Осеннее утро негостеприимный хозяин. Хмурится в ответ на приветствие, клубится промозглым туманом. Листья за ночь отяжелели и уже не блестят – умирают. Я тревожу их башмаками, переворачиваю, приминаю, но они поддаются без хруста, как отсыревший ворс ковра. Часть их еще крепится на ветвях, но уже поникла и готова сдаться. Цвет – позолота со ржавчиной. Я обхожу пруд, темный, с теми же бурыми лиственными трупиками на поверхности, и отправляюсь мимо цветника в буковую аллею. Она почти не просматривается из замка. Даже сейчас, когда листья уже опали, ветви деревьев переплетены так густо, что разглядеть что-либо из окон почти невозможно. Скоро станет светлее и кто-нибудь подойдет к окну. Но различим лишь силуэт. Слева от меня вроде каменного цоколя с колонной. Это остатки павильона, который был разрушен испанскими наемниками герцога де Гиза в 1585 году. Ее высочество, получив Конфлан в качестве приданого, почему-то не позаботилась о восстановлении этого грекоподобного сооружения, и на его месте осталась только одинокая обезглавленная колонна. Ее почти до вершины оплел дикий виноград, и она казалась пойманной в некие волшебные сети. С наступлением осени эта сеть превращалась в дырявую пурпурную мантию на плечах мраморного исполина. Я часто приходил сюда и воображал себя блуждающим в развалинах Парфенона. Мне даже виделись в мраморных разводах таинственные, нечитаемые знаки, ибо по легенде, совершенно безосновательной, этот продолговатый кусок мрамора был и в самом деле привезен из Афин. Я не находил доказательств этой легенде, но воображал ее документально изученной, а следовательно, подтвержденной. Взявшись за жизнеописание Ликурга или Фемистокла, я призывал молчаливую колонну в свидетели. Вот и сейчас я по привычке иду к ней. Побродить, подумать. Вспомнить и даже произнести вполголоса несколько строк. Мне этот жалкий обломок представал то разрушенной Троей – «…и у стен Илиона / Племя героев погибло – свершилася Зевсова воля», то стенающим Карфагеном – «Carthago delenda est»56, то разграбленной, лишенной струн Эоловой арфой. Жалкое доказательство минувшей славы.

– Доброе утро.

Я едва не подскакиваю от неожиданности. Оборачиваюсь. Передо мной – женщина, на первый взгляд незнакомая. Плащ подбит лисьим мехом. На руках тонкие лайковые перчатки. Под капюшоном рыжий задорный локон. Жанет! Княгиня Караччиолли, самозваная принцесса д’Анжу. Смиренно сложив руки, улыбается. Глаза таинственно блестят. Я не слышал ее шагов. Она ступила ко мне прямо из тумана, из-под белесой завесы, не потревожив башмаком лиственный саван. Будто веса в ней не больше, чем в облаке. А может быть, она только что сотворила свое тело из подвернувшихся ей лоскутков, прохладных капель и сумрачных теней?

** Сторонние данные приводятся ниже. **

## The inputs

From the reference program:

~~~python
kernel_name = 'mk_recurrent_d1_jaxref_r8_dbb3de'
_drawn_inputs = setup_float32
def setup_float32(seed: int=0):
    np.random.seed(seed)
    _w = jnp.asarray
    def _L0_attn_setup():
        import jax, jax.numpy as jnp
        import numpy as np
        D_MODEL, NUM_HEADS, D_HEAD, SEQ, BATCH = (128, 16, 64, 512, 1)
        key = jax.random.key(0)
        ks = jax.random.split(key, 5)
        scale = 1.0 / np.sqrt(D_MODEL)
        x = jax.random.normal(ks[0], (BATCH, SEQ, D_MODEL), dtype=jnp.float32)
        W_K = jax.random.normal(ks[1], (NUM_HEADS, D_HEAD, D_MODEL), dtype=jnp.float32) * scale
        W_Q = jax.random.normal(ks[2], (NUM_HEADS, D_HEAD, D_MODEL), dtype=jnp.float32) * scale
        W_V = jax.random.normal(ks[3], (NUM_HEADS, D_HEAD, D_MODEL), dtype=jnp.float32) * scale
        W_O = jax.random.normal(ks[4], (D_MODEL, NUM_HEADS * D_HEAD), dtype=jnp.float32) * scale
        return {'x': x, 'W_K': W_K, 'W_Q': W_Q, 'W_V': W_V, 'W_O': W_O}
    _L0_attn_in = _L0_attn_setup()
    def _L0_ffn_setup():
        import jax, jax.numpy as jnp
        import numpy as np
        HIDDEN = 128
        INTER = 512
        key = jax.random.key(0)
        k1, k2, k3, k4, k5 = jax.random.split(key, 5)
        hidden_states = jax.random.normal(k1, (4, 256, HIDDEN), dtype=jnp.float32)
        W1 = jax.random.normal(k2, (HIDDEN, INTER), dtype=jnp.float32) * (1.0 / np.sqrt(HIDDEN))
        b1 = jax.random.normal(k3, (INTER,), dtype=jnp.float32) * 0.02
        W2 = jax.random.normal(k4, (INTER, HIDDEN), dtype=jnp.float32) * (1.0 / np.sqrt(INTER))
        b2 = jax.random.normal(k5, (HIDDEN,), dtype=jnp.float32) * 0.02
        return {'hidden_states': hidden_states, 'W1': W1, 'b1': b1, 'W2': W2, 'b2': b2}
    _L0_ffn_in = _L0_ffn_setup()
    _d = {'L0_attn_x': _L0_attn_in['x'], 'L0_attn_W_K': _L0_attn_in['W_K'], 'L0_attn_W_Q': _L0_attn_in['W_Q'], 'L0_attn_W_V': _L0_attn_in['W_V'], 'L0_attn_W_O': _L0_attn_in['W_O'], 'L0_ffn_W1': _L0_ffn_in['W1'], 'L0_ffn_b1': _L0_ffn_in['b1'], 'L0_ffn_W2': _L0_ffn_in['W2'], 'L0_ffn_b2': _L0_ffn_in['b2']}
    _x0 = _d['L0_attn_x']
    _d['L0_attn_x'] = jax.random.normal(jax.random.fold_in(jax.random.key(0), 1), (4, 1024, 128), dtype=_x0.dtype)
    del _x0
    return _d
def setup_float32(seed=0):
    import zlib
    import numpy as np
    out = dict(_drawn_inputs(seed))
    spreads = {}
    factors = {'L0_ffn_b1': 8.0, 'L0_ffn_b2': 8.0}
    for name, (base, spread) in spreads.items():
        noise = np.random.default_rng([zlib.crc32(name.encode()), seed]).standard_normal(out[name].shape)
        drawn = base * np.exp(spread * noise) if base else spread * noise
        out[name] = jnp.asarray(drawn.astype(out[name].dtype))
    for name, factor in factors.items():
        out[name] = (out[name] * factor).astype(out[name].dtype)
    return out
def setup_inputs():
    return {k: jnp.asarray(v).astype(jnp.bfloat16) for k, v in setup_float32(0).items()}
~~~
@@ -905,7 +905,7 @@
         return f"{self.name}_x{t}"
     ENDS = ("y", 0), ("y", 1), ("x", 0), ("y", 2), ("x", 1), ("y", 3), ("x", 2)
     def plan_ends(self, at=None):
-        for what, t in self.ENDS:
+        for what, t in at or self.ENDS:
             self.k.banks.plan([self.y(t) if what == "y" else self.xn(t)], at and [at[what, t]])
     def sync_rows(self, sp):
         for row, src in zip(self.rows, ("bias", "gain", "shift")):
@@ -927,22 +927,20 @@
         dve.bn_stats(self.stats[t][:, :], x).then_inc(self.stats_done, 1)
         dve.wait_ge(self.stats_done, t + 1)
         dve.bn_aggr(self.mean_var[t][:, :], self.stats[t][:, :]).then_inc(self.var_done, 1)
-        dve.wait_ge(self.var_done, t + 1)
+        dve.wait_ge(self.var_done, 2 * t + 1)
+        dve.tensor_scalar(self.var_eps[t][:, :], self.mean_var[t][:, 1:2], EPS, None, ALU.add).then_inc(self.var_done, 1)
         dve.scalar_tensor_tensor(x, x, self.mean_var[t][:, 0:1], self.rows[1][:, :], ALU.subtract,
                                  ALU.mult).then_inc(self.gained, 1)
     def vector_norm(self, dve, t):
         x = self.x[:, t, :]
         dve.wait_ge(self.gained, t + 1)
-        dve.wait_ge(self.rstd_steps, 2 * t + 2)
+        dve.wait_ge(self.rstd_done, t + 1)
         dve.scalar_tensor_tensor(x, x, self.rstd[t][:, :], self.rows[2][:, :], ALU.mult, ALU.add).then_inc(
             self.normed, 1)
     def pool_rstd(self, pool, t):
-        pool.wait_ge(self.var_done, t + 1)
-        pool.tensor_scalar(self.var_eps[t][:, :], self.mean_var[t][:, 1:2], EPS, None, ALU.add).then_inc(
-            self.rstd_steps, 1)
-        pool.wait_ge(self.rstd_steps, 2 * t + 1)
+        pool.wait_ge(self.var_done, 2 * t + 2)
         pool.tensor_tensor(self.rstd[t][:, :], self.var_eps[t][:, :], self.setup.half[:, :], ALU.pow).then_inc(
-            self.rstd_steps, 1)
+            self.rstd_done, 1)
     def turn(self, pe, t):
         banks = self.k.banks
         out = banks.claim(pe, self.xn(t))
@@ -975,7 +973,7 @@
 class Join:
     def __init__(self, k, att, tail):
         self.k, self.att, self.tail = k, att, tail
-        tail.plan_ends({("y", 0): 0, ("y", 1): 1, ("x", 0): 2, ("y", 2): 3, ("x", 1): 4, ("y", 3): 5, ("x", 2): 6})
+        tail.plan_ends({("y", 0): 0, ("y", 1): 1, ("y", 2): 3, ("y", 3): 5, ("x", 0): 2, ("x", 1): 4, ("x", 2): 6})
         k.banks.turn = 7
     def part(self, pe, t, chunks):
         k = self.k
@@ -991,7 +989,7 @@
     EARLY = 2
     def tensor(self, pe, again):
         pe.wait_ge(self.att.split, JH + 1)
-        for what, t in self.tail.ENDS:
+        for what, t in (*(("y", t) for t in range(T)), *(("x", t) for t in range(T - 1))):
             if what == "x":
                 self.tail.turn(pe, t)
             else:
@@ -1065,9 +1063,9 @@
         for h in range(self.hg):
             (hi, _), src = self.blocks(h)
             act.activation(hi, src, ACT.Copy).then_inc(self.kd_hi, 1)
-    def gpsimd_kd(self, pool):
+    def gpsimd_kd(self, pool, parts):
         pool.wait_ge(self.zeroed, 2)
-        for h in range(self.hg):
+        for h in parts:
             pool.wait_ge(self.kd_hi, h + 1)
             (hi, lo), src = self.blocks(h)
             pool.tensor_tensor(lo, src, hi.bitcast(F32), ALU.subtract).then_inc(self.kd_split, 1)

– Как… вы?.. Почему? Что вы здесь делаете?

– Я кое-что забыла… В нашу первую и последнюю встречу, у меня не хватило времени.

– Но как вы?..

И тут меня осеняет. Липпо! Ну конечно же, интрига продолжается. Его совет прогуляться на рассвете все равно что вызвать меня на свидание. Он дал мне эту рекомендацию с ведома Жанет или даже по ее просьбе. Какая пьеса! А я и не догадывался.

– Вы знали, что я приду, – срывается с моих губ. – Рано утром. Понятно, это Липпо. Но откуда вы узнали, что именно сюда?

– Ваш парень подсказал, этот… как его… Любен.

– Любен?! Не может быть! Но…

– Как мне это удалось? Это несложно.

Она извлекает из расшитого кошелька, который красуется у нее на поясе, золотую монету и подбрасывает ее в воздух. Ловит и раскрывает ладонь. Монета блестит унылым монаршим профилем. Ее коронованный брат скучающе пятит губы.

– Очень весомый аргумент, – поясняет Жанет. – Особенно, если не один.

– Любен обязан донести…

– Не донесет. Он силен, как Полифем, но, к счастью, не настолько глуп. Он будет молчать.

Я смотрю на нее с изумлением. Ни тени смущения или страха. Глаза сияют. От утренней прохлады щеки у нее раскраснелись, губы чуть полуоткрыты.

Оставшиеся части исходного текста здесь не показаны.